The menu.py script is a command-line utility for analyzing source code files for potential vulnerabilities. It supports multiple programming languages, including Python, PHP, JavaScript, and Java. The script allows users to upload and analyze code files, identifying unsafe lines and providing detailed results.

Features

  • Multi-language Support: Analyze code written in Python, PHP, JavaScript, and Java.
  • File Upload: Use a graphical file dialog to select source code files for analysis.
  • Code Analysis: Detect and report potential vulnerabilities in the code based on predefined patterns.
  • Result Storage: Save analysis results to a results directory with a formatted filename.
  • Interactive Output: Display analysis results in the terminal with colored output for better readability.

Requirements

Ensure you have the necessary Python packages installed. Create a requirements.txt file with the following content:

numpy
torch
transformers
scikit-learn
colorama

Install the required packages using pip:

pip install -r requirements.txt

pip3 install -r requirements.txt

Usage

1. Running the Script:

python3 menu.py

python menu.py

2. Selecting an Option:

  • Enter the number corresponding to the language you want to analyze.

Uploading and Analyzing:

  • A file dialog will open, allowing you to select a code file.
  • After selecting a file, the script will analyze it and display the results in the terminal.

Viewing Results:

  • Results are printed in the terminal and saved to a file in the results directory.
  • The result file will be named according to the format filename_results.txt where filename is the name of the uploaded code file (with its extension replaced).

Example

To analyze a Python file named example.py:

  1. Run the script:

    python menu.py
  2. Select option [1] for Python.

  3. Choose example.py from the file dialog.

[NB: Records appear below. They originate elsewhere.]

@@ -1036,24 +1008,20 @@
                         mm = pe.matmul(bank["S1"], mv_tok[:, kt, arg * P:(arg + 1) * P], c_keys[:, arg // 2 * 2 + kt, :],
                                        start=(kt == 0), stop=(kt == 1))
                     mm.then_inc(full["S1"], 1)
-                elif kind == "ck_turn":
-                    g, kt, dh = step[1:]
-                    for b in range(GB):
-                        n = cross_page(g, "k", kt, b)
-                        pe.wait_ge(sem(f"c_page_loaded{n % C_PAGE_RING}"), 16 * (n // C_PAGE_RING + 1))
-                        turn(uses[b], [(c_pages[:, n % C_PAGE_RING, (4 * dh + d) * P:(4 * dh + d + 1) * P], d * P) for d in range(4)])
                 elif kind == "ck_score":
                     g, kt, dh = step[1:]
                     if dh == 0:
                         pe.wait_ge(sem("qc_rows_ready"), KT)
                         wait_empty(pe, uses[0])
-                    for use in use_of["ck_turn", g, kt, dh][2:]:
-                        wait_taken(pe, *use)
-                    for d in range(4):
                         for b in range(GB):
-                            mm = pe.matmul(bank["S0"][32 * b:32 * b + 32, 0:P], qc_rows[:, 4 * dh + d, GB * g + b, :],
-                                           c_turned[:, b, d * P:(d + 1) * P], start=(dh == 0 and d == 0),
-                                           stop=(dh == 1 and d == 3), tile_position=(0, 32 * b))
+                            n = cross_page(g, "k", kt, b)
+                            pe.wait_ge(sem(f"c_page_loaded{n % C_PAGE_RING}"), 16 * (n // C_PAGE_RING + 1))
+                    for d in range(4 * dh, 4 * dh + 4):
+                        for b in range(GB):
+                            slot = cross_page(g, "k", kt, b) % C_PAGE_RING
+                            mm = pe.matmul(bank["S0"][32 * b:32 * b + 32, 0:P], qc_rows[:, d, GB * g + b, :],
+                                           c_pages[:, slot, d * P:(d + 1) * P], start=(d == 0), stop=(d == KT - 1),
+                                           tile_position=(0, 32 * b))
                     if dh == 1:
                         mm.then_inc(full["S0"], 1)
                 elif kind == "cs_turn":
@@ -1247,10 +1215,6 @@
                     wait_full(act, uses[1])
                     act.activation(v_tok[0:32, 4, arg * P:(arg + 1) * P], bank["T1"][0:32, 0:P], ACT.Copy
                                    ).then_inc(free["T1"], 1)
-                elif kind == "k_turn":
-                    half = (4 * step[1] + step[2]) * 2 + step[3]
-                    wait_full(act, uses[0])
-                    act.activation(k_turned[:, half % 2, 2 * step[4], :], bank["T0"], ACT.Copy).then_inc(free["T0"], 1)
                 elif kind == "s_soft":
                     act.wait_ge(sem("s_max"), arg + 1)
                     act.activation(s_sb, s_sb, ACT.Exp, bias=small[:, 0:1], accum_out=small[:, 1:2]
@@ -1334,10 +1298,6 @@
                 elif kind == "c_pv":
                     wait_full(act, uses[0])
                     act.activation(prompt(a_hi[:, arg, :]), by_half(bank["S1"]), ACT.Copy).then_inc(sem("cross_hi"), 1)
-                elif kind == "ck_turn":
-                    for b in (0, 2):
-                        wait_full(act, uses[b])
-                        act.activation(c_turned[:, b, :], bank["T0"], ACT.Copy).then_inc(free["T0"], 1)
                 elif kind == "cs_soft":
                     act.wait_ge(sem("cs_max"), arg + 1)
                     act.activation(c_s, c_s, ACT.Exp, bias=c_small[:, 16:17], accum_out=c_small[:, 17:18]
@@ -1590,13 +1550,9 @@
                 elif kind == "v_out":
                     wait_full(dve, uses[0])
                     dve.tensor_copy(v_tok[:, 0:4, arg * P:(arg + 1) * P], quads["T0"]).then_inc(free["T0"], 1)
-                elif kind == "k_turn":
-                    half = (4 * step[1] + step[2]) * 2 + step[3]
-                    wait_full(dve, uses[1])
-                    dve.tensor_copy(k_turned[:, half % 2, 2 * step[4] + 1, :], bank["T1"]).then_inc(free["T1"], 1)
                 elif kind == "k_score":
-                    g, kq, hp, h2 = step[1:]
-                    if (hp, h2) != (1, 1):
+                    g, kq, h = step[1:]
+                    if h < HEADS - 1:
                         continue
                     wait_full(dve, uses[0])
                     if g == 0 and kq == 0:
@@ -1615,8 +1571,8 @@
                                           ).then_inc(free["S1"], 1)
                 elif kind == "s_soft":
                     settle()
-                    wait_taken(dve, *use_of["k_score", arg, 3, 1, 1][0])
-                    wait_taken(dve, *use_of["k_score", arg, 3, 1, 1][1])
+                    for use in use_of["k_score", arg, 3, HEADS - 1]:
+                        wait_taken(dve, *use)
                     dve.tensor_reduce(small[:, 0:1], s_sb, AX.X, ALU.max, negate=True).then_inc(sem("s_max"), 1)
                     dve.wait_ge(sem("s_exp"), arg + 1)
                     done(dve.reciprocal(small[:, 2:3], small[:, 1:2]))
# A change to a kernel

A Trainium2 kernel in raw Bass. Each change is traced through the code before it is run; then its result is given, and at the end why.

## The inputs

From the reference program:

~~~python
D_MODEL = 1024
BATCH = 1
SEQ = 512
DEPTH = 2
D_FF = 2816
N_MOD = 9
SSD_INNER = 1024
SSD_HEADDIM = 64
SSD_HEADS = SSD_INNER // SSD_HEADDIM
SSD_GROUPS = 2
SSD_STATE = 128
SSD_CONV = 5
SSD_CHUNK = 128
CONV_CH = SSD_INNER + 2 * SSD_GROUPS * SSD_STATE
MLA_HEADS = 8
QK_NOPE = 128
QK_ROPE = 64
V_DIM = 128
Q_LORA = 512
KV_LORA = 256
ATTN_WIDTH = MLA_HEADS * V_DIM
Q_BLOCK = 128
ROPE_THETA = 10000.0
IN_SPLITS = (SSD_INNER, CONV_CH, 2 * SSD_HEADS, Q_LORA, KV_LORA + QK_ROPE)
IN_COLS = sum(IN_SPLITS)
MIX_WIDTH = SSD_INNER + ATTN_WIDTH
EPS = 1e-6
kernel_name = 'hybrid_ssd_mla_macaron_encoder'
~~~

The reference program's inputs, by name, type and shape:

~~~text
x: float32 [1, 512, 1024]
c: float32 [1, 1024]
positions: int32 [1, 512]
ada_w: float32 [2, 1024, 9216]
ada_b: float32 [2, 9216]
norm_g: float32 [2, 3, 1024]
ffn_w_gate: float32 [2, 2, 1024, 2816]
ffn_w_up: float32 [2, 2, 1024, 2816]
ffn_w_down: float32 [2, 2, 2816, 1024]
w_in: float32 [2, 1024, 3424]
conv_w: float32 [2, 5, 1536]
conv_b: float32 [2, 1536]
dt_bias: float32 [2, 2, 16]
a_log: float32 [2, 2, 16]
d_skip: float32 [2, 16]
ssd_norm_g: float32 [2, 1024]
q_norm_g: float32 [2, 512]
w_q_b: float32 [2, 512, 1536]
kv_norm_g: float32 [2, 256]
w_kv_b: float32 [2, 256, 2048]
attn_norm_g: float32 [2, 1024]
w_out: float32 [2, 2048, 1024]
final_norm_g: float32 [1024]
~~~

  4. View the analysis results in the terminal and find the results file named example_py_results.txt in the results directory.

Troubleshooting

  • Import Errors: Ensure all required packages are installed.
  • Missing results Directory: The script will create the results directory if it does not exist. Ensure the script has permission to create directories and files.

License

  • This project is licensed under the MIT License. See the LICENSE file for details.